Instructions to follow: Your task is to copy every line of the entries that contains "zlib".

Recorded information:

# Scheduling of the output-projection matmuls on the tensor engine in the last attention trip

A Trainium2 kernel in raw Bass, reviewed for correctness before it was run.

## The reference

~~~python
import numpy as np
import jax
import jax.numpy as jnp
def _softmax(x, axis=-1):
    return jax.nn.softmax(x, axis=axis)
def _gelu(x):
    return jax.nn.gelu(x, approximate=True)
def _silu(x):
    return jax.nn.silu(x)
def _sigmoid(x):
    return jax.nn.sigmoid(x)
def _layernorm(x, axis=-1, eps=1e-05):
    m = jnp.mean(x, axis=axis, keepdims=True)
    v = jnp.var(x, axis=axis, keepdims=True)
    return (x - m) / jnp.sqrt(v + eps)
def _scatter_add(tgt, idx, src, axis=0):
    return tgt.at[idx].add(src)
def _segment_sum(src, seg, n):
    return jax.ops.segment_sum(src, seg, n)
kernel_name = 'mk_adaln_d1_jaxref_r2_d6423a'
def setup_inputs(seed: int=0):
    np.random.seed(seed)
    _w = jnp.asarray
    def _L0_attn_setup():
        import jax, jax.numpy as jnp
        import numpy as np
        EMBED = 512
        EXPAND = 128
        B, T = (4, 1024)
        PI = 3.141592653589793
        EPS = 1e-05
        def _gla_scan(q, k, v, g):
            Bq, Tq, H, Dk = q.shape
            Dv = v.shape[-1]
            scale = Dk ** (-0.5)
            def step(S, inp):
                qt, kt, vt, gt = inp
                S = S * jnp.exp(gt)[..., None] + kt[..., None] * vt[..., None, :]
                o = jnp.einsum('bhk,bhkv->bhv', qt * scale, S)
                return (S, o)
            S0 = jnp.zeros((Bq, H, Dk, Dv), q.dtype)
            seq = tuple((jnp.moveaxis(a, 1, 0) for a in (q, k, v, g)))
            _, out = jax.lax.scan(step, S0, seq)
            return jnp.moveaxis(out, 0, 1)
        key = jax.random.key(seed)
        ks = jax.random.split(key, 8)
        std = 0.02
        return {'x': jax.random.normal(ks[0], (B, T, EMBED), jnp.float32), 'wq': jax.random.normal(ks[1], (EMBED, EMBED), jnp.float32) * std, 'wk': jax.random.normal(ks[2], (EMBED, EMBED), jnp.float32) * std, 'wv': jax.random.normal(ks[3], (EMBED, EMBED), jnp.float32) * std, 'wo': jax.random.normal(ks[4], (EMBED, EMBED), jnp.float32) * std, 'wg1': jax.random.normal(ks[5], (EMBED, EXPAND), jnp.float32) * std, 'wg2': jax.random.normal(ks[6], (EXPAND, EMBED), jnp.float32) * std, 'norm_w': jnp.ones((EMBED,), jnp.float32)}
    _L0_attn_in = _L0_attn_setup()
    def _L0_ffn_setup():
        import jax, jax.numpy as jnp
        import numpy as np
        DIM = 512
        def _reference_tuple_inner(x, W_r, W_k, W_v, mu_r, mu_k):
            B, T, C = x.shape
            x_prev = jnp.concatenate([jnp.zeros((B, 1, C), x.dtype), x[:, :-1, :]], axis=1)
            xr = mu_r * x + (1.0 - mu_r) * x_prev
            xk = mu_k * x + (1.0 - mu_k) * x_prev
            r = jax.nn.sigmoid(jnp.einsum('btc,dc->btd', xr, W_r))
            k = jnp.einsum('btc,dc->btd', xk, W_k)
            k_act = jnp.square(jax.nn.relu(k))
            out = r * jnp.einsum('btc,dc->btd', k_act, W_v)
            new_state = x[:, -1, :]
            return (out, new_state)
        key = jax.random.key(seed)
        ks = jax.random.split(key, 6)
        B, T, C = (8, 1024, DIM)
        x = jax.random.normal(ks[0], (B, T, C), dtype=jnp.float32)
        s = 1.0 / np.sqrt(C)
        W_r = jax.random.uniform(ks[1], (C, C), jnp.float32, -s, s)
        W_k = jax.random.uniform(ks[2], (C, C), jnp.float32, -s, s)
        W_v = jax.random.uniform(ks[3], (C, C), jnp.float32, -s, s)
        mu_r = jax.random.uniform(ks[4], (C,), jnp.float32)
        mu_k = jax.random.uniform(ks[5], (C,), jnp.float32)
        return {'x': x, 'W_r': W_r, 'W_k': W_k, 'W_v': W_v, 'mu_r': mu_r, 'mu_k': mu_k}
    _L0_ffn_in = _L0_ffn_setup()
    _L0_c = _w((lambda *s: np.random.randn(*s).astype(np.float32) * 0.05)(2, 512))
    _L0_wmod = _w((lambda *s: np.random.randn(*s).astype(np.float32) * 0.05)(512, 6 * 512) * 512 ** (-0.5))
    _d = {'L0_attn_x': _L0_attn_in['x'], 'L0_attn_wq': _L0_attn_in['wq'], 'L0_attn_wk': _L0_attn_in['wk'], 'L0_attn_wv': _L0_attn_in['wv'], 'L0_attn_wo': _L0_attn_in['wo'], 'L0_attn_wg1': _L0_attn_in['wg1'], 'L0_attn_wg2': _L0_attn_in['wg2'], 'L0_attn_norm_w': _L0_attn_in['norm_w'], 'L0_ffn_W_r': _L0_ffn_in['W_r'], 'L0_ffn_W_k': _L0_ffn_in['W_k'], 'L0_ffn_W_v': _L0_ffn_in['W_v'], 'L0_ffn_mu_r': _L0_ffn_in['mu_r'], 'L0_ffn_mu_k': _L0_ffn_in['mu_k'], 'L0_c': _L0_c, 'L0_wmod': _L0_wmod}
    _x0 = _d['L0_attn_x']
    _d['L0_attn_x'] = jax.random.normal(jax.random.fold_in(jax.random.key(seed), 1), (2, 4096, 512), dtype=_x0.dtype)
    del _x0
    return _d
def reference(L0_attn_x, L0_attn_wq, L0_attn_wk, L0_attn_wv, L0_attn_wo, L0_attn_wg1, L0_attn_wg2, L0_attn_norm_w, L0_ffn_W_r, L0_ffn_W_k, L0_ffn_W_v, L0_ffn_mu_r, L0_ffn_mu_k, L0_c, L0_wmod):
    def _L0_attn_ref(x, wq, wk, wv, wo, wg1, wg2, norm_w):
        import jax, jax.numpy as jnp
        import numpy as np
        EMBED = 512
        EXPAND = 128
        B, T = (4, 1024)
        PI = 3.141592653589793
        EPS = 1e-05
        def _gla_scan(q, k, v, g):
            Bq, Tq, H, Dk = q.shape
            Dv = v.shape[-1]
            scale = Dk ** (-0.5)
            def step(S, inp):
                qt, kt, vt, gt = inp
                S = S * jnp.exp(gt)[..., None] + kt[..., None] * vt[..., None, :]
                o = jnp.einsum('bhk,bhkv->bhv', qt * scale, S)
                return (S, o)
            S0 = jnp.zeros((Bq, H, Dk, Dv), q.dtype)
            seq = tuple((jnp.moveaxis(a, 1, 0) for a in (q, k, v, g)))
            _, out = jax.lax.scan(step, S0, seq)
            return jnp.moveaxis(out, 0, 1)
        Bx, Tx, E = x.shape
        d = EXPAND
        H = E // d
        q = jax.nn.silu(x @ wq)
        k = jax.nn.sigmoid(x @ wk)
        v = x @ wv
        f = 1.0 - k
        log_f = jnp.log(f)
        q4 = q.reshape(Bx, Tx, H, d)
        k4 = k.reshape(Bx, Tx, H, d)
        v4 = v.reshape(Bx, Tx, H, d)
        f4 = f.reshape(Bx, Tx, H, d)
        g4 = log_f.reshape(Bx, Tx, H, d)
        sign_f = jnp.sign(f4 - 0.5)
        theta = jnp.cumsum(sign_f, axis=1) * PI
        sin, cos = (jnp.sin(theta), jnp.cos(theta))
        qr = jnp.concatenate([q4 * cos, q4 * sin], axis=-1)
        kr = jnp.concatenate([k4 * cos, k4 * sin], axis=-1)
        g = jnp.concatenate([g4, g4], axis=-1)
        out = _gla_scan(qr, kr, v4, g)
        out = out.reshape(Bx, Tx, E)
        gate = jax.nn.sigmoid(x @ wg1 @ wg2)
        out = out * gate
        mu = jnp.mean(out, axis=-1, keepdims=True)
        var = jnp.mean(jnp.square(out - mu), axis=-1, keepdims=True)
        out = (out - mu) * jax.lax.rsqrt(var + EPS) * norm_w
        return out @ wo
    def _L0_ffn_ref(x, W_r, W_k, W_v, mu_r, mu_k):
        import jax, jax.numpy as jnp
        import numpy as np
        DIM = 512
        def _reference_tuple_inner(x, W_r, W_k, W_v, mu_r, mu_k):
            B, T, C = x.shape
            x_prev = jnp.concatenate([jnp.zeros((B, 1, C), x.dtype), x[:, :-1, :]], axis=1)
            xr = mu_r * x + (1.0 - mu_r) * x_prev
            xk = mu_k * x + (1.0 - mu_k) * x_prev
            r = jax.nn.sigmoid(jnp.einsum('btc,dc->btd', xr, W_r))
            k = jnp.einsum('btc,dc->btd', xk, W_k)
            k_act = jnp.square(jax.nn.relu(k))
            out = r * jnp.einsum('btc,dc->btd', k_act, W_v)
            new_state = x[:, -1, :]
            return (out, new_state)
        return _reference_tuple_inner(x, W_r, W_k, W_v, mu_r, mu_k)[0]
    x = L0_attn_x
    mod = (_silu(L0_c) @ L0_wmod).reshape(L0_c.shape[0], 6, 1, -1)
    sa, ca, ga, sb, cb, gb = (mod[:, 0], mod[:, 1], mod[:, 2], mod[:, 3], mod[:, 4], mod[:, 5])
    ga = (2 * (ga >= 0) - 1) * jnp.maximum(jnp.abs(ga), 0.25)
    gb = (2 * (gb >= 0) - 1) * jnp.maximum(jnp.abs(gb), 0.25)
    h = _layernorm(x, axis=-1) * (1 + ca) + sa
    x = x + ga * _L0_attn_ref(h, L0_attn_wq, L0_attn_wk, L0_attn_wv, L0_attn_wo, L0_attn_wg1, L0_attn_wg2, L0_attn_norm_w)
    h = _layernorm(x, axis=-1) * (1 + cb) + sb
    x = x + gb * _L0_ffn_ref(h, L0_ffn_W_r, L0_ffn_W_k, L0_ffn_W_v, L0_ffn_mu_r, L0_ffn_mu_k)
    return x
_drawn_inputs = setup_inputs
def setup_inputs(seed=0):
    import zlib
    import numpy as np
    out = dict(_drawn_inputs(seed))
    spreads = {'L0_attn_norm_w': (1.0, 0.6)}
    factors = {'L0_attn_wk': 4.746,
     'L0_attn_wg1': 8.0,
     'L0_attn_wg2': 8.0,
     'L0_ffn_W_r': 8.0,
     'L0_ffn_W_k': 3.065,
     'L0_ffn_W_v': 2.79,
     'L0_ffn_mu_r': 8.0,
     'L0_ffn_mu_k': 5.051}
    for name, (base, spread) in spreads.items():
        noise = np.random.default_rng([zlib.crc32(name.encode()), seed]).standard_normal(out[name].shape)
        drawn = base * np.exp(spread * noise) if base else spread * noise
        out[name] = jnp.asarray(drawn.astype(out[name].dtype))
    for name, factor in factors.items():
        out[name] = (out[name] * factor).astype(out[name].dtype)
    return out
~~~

Output for this exercise:
    import zlib
        noise = np.random.default_rng([zlib.crc32(name.encode()), seed]).standard_normal(out[name].shape)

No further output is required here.